Auch Argentinien hat einen interessanten Wandel erlebt und gehörte zwischen 2013 und 2016 zu den drei überzeugendsten Anlageideen. Das Wachstumspotenzial ist noch positiv, allerdings sind das Bewertungsniveau und die Marktpositionierung nicht mehr so attraktiv, wie sie einmal waren. Edmond de Rothschild befasst sich zurzeit auch mit einem viel kleineren Land, nämlich Belize, das mit seinen Kreditgebern über eine Umschuldung verhandelt. Zum zweiten Mal in weniger als fünf Jahren.

Vor einer Investition betrachtet Edmond de Rothschild neben den wirtschaftlichen Fundamentaldaten und möglichen wirtschaftlichen und politischen Wendepunkten immer auch alle technischen Elemente. Es ist wichtig, diese technischen Aspekte wie Mittelflüsse, Marktpositionierung und Bewertungsniveau zu berücksichtigen, vor allem wegen der im Vergleich zu vor zehn Jahren geringeren Liquidität am Markt. Ausschließlich auf die wirtschaftlichen Fundamentaldaten abzustellen, ist nicht effizient. In diesem Sinne müssen Reisen opportunistisch sein – vor allem dort, wo wenig Analysen verfügbar sind. Man sollte vorsichtig sein, um nicht von den Eindrücken vor Ort getäuscht zu werden und diese ohne Beachtung aller übrigen Faktoren überzugewichten. Das Risiko liegt darin, allein auf dieser Grundlage falsche Anlageentscheidungen zu treffen.

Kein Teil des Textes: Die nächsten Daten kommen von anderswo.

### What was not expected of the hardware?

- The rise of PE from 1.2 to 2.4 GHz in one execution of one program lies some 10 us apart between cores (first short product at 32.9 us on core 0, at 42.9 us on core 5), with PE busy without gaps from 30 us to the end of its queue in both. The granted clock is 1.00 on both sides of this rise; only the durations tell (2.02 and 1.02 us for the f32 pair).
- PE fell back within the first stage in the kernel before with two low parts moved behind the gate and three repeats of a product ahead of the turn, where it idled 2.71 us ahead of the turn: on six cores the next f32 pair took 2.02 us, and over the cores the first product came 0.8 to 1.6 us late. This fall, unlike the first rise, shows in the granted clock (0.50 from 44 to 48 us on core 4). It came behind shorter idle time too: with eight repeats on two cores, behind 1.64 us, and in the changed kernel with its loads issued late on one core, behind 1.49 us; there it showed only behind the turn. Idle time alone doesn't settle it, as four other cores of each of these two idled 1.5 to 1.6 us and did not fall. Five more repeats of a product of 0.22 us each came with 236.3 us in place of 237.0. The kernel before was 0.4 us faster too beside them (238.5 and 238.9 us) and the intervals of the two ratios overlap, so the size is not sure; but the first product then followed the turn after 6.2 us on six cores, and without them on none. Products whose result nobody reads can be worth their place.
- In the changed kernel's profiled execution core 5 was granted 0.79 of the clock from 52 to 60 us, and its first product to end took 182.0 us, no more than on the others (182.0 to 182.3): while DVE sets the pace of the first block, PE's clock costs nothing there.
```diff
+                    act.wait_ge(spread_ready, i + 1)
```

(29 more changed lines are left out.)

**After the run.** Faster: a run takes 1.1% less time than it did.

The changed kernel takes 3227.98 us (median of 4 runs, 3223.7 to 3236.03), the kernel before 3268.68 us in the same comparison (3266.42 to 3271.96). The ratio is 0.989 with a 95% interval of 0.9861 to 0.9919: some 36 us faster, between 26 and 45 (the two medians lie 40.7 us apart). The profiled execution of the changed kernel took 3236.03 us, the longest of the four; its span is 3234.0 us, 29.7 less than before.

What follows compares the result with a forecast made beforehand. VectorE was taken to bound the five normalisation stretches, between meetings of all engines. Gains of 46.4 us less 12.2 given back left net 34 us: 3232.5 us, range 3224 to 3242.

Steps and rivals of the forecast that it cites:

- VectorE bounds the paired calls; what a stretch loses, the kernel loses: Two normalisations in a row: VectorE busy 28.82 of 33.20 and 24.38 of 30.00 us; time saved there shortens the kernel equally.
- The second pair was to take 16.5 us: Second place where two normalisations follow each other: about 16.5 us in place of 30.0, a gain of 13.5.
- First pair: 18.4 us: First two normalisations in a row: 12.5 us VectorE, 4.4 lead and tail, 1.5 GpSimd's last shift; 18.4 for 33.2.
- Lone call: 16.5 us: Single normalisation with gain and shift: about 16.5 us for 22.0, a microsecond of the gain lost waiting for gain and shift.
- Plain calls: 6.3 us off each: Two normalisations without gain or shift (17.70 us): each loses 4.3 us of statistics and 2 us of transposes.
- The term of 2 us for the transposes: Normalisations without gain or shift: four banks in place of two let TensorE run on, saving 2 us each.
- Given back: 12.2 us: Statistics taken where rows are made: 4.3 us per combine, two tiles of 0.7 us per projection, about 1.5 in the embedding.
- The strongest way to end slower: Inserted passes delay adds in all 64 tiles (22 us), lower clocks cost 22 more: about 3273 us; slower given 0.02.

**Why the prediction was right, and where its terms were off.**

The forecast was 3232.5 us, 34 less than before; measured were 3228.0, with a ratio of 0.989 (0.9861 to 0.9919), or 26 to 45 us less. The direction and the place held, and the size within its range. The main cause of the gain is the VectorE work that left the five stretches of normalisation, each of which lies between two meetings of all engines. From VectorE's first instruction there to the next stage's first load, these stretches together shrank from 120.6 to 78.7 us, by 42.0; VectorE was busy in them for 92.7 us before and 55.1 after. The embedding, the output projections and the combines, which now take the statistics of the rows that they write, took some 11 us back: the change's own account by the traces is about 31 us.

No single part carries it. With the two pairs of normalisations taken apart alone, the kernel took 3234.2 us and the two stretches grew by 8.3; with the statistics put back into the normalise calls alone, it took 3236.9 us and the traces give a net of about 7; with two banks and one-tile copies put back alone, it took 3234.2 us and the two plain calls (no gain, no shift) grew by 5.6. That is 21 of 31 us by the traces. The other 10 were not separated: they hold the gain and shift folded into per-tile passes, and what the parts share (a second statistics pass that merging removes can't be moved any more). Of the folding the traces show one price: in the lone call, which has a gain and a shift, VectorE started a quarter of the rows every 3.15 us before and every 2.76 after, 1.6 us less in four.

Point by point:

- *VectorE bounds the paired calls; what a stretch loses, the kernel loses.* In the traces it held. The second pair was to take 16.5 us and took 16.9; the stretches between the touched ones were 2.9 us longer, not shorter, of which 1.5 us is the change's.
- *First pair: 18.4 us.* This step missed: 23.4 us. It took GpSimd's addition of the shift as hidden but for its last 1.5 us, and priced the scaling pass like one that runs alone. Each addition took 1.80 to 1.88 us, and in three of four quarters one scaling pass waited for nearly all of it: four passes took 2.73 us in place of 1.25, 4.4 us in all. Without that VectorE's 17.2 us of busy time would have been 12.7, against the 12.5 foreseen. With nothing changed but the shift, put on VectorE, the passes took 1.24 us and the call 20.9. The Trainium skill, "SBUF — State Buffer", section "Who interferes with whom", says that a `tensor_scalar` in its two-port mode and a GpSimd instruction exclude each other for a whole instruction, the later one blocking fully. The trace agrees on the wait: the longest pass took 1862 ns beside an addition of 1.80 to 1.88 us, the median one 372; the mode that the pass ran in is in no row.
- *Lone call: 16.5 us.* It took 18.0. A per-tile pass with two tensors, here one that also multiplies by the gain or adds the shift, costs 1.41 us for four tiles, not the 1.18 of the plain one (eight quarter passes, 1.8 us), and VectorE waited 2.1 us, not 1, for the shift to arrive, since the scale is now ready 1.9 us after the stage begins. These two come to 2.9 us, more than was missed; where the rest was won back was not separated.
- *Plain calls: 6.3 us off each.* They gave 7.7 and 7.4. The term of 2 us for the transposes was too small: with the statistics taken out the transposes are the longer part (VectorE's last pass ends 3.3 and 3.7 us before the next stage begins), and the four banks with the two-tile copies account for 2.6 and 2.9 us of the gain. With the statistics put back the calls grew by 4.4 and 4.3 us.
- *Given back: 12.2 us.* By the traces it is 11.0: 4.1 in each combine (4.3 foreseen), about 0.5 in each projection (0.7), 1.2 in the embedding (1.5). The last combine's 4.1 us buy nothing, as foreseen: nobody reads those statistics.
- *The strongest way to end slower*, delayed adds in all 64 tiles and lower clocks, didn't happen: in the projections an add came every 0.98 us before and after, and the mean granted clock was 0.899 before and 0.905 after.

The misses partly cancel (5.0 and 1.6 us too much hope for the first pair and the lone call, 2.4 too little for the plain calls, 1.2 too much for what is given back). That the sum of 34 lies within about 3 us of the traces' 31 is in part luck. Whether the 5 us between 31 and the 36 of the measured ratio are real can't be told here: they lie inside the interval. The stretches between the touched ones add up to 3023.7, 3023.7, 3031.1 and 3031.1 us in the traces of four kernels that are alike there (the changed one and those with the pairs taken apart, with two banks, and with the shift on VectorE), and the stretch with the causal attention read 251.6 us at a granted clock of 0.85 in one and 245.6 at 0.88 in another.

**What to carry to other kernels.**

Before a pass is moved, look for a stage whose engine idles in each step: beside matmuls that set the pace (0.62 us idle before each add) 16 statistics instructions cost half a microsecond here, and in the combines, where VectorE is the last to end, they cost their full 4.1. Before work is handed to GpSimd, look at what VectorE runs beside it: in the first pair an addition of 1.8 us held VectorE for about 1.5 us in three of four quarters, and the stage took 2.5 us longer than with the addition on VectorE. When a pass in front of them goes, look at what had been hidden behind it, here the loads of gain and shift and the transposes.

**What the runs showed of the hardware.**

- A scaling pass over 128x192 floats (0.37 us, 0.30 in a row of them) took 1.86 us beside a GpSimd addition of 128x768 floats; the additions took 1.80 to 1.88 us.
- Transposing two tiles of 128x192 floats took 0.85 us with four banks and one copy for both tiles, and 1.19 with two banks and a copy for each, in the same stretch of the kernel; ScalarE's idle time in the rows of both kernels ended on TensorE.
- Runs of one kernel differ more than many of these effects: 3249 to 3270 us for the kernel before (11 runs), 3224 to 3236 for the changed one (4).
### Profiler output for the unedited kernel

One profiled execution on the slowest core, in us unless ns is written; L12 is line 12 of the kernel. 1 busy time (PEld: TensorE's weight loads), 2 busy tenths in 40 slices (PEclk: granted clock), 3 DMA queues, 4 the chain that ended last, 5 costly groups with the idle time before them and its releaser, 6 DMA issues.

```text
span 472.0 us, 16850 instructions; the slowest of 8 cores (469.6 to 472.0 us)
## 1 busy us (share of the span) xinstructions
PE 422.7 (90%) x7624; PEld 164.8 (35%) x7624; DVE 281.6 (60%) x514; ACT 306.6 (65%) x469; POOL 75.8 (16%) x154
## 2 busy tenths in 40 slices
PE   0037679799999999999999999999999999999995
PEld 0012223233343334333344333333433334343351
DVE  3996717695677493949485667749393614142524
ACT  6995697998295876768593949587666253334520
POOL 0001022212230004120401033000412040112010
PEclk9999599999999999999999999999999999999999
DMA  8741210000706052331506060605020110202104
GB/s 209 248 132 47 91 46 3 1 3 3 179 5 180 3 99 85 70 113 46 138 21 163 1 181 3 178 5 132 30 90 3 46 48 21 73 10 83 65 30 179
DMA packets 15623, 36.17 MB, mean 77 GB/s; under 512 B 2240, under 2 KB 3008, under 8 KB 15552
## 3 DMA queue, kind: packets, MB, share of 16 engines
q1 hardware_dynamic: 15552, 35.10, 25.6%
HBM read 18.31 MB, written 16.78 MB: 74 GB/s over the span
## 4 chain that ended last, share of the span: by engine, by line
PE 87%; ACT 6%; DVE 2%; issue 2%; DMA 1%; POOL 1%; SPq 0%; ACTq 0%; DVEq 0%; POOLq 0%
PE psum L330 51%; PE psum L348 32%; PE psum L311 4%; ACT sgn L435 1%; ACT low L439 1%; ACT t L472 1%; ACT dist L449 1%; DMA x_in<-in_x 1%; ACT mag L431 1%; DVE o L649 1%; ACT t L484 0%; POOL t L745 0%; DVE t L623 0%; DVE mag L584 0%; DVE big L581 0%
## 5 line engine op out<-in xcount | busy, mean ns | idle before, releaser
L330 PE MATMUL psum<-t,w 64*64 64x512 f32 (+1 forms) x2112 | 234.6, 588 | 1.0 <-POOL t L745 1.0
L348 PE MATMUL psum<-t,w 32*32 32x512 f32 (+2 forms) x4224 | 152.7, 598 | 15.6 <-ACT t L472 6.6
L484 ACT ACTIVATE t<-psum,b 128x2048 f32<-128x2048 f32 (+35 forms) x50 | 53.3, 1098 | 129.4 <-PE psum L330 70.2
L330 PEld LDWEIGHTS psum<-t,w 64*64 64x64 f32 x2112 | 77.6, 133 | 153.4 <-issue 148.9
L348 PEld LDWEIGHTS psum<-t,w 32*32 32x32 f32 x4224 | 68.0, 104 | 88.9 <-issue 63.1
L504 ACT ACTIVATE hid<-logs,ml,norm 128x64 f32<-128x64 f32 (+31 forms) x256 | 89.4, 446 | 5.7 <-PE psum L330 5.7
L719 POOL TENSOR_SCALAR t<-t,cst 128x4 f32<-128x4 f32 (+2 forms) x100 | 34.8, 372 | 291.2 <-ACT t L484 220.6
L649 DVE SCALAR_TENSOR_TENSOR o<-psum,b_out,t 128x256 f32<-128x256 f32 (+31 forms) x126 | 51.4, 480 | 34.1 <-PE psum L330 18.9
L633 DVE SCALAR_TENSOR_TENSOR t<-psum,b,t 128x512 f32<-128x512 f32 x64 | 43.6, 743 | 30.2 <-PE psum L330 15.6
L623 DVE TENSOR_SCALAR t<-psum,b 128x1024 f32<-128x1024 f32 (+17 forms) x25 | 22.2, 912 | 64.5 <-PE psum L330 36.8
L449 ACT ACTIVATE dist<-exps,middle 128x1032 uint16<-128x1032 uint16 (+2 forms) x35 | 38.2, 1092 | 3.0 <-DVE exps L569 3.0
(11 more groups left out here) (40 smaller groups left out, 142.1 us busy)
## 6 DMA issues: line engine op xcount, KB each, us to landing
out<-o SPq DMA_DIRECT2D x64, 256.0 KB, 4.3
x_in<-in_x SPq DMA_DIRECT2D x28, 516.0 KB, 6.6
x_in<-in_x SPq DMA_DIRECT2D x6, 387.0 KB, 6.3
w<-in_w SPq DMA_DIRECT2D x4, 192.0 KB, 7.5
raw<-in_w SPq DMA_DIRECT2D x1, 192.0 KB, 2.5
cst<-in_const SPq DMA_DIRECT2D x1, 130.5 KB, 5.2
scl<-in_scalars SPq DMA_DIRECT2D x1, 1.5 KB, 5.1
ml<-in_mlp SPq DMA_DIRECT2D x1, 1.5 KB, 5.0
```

Der Edmond de Rothschild Fund Emerging Bonds verfolgt einen flexiblen, opportunistischen Ansatz. Das Anlageuniversum ist breit, und der Fonds kann seine Renditequellen diversifizieren, indem er in Hart- und Lokalwährungsanleihen, in Devisen, Staats-, Quasi-Staats- und Unternehmensanleihen investiert. Allerdings tendiert er dazu, hauptsächlich in auf Hartwährung lautende Staats- und Quasi-Staatsanleihen zu investieren, da dieses Segment eine deutlich größere Auswahl an Anlageinstrumenten bietet. Auf Hartwährung lautende Staatsanleihen, die weltweit von circa 80 Ländern emittiert werden, bilden das größte Anlageuniversum. Dagegen sind die Märkte für Lokalwährungsanleihen hauptsächlich auf 15 Länder konzentriert.

Der Edmond de Rothschild Fund Emerging Bonds kann sich deutlich von großen Indizes für Schwellenländeranleihen entfernen und hohe Wetten abschließen, die manchmal auf Argumenten basieren, die vorherrschenden Anlageüberzeugungen widersprechen. Benchmark orientierte Anlagestrategien eignen sich wegen der einseitigen Ausrichtung von Indizes nicht für Schwellenländeranleihen. Es ist wichtig, auf starke langfristige Überzeugungen zu setzen. Jahr für Jahr hängt die Performance in diesen Märkten davon ab, dass man eine begrenzte Zahl spezifischer Investments identifiziert.